These are the main 7 projects that comprised 49% of myt grade in CS320: Data Programming II at the University of Wisconsin Madison. The course was taught by Tyler Caraza-Harter and I took it in Spring 2022.
Most of this project is review Python concepts from the previous course, CS220, and the end of it focuses on new topics check_output, time, and git.
In this project I analyzed every loan application made in Wisconsin in 2020, and practiced classes, large datasets, trees, recursion, testing, and writing modules.
In this project I built a module that could search through graphs in both BFS and DFS methods, and then used applied that method to search through graphs, matrices, and the web.

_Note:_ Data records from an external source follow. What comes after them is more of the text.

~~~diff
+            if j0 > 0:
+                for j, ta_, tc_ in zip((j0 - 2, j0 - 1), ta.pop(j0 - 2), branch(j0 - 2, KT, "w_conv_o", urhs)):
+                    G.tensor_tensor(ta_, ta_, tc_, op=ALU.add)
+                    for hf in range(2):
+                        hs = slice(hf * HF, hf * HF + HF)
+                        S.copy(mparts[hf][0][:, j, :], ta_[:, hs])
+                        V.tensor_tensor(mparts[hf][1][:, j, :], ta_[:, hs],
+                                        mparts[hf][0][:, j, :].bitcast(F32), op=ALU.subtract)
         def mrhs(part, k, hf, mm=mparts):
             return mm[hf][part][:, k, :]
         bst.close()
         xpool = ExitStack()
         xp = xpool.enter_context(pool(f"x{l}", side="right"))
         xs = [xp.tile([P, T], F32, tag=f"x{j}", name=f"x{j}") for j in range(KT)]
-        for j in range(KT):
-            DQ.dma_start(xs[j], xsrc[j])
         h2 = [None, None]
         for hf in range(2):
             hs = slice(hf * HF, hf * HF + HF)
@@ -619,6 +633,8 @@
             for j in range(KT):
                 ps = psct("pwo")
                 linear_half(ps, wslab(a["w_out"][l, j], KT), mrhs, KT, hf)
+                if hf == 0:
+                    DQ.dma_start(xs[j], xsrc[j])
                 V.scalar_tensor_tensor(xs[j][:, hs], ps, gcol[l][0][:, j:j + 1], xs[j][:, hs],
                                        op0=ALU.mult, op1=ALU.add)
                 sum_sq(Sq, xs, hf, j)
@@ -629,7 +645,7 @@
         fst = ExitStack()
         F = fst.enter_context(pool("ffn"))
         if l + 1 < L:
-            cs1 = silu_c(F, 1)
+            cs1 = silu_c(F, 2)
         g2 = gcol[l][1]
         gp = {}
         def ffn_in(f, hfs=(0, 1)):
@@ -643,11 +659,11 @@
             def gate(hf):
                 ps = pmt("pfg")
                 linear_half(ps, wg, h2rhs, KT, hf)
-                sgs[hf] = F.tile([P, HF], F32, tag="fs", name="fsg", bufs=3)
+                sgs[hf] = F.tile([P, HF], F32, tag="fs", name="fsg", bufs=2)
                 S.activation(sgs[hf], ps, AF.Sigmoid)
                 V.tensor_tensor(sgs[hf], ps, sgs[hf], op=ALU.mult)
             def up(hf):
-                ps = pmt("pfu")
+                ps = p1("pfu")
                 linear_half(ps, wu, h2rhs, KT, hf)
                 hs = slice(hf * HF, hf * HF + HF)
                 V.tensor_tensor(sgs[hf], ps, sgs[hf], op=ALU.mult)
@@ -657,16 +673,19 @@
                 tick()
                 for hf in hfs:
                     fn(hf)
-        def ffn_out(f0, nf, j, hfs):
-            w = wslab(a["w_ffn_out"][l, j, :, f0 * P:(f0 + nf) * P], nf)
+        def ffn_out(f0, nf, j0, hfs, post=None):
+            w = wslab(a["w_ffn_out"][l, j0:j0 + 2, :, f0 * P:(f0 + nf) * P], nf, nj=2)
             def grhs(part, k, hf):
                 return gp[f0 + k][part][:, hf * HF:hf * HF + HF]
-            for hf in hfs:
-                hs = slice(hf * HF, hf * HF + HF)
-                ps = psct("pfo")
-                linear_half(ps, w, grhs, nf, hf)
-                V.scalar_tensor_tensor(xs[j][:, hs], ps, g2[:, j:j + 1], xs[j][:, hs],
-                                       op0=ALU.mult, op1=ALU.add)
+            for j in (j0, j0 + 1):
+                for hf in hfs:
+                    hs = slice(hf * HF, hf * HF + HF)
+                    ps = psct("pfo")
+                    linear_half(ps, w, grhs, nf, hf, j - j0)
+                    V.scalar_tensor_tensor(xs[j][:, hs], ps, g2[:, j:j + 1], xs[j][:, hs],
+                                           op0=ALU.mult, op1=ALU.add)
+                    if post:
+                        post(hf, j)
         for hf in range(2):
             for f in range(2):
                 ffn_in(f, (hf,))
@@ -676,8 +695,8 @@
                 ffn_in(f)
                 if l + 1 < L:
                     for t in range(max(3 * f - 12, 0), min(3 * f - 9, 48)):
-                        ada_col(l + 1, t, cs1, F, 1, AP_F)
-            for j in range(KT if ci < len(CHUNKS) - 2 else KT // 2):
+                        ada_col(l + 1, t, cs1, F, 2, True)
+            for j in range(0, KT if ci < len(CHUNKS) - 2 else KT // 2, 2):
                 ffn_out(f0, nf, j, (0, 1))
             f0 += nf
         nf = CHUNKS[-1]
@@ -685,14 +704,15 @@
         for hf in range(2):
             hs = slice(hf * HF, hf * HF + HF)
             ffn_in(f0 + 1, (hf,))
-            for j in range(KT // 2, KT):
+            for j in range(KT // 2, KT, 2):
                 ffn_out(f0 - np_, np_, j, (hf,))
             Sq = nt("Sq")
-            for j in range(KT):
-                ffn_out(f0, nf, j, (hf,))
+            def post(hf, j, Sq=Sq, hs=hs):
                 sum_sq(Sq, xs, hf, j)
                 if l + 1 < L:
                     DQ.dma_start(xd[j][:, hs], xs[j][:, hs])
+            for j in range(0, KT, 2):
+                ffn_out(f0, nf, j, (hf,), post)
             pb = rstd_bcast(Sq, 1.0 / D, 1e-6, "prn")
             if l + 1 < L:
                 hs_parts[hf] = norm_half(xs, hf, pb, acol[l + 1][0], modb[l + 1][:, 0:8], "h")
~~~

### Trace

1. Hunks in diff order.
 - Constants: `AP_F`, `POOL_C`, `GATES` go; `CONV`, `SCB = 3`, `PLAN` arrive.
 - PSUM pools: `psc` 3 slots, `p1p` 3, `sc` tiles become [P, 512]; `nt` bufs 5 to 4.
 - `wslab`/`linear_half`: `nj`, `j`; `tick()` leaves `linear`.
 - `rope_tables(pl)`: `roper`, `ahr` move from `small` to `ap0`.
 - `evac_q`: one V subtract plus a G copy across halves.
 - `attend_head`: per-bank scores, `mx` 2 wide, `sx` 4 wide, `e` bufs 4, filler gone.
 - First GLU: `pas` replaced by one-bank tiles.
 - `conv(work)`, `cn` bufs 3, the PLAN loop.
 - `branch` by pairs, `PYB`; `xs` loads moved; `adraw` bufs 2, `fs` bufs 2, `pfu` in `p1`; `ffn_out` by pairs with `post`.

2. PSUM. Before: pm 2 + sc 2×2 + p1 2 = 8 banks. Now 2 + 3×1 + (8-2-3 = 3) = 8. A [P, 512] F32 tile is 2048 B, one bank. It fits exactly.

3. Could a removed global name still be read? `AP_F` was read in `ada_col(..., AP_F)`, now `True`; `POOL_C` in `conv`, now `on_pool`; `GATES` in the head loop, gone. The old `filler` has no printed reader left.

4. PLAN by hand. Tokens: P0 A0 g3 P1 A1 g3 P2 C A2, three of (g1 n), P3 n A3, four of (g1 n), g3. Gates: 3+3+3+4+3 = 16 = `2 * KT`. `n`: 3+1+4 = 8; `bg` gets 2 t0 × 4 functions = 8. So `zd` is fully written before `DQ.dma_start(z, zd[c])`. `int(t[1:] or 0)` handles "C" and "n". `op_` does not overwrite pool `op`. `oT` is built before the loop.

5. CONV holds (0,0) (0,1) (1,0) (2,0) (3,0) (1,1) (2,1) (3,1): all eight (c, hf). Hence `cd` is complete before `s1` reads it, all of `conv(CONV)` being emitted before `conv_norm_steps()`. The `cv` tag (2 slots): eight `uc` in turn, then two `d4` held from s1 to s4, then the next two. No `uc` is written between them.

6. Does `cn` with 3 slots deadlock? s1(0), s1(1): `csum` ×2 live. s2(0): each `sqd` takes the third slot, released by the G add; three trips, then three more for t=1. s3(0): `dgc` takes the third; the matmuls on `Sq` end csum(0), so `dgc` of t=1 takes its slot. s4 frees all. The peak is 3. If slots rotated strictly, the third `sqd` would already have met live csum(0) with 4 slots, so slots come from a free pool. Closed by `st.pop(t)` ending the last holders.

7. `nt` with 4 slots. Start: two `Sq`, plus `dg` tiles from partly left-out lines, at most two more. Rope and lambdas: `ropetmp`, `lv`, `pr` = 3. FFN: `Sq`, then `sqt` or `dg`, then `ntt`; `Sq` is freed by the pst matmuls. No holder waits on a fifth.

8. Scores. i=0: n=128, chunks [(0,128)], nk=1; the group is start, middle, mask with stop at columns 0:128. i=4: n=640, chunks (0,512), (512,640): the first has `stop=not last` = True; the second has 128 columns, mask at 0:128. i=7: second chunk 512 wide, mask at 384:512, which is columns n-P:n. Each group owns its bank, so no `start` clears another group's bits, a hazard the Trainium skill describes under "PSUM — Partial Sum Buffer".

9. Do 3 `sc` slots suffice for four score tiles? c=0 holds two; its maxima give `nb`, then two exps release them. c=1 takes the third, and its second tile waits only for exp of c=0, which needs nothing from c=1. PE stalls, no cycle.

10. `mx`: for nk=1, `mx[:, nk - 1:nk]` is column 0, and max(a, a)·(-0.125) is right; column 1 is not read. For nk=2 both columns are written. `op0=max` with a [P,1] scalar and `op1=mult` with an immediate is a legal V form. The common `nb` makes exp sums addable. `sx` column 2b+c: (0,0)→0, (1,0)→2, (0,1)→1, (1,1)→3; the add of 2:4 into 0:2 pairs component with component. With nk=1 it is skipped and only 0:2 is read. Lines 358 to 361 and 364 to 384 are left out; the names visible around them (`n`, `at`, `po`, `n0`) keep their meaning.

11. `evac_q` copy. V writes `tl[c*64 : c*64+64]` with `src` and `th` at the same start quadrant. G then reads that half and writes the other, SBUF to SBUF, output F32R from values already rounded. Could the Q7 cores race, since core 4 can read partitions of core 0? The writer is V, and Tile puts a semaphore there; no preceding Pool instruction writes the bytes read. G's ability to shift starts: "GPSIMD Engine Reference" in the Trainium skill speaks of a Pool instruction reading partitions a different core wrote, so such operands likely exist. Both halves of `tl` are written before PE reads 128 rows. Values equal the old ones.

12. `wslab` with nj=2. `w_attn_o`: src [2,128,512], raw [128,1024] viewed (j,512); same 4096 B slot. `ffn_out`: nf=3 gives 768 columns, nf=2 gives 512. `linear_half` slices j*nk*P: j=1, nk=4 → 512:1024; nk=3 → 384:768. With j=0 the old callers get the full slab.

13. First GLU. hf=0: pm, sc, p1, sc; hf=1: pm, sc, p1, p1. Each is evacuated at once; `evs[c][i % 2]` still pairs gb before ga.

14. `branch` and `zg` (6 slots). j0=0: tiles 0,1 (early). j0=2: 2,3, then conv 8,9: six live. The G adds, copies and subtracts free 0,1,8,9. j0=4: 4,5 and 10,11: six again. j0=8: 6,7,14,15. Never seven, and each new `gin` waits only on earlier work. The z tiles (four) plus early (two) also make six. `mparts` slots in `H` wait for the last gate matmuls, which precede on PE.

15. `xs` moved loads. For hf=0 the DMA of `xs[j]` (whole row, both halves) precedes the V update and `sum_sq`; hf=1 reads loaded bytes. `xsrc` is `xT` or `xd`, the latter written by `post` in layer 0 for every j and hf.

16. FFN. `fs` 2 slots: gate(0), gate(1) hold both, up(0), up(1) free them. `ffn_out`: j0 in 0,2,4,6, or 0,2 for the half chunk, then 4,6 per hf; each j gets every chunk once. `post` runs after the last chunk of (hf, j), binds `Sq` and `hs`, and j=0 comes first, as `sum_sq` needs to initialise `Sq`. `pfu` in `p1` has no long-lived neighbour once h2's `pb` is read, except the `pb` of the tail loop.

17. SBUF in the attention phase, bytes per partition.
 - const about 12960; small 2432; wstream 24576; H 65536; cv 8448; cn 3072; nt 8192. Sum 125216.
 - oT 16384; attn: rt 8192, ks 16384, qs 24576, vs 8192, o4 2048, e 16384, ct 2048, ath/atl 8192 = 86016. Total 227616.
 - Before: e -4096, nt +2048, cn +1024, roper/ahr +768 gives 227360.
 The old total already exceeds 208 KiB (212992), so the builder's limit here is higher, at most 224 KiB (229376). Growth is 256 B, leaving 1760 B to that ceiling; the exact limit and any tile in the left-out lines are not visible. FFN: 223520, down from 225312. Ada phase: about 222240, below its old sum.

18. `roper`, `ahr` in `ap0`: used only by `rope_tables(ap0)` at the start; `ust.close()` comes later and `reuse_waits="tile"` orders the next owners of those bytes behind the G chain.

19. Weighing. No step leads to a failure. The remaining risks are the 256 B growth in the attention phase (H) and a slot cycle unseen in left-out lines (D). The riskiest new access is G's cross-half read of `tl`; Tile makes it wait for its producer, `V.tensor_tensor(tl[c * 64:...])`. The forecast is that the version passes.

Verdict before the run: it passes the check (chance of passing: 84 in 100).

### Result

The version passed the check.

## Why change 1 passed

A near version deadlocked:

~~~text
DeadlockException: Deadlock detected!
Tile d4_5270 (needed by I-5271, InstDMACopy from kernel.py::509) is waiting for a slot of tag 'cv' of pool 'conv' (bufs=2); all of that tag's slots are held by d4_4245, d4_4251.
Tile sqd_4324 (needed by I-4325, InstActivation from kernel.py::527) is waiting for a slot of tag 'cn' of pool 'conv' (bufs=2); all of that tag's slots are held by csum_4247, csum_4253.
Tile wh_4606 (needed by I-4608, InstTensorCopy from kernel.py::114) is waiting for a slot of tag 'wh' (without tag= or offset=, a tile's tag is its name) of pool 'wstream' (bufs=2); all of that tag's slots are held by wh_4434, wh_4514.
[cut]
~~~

For this project I build a website using flask that displays multiple plots on the home page, a page for browsing through the table behind the plots, a link to a donation page that is optimized via A/B testing, and a subscirbe button that only accepts valid email addresses.
In this project I analyzed the statements and reports that companies made to the SEC's EDGAR database over the course of one day. This was great practice with working with a huge dataset, manipulating the data using modules, using regex, and data visualization.
For this project I made predictions about census data for Wisconsin using regression models. I extracted data using SQL queries from four files to construct DataFrames suitable for machine learning training during this project. I also used matrices to visualize land data in Milwaukee. Finally, I had to develop and deploy a model to predict population on a per-census tract basis with a requirement of having an explained variance of at least 0.35.
In the final project of the semester, I used web browsing data to develop and deploy a logistic regression classification model that would predict which users are interested in receiving an email promotion, with a requirement of 75% accuracy on the test data.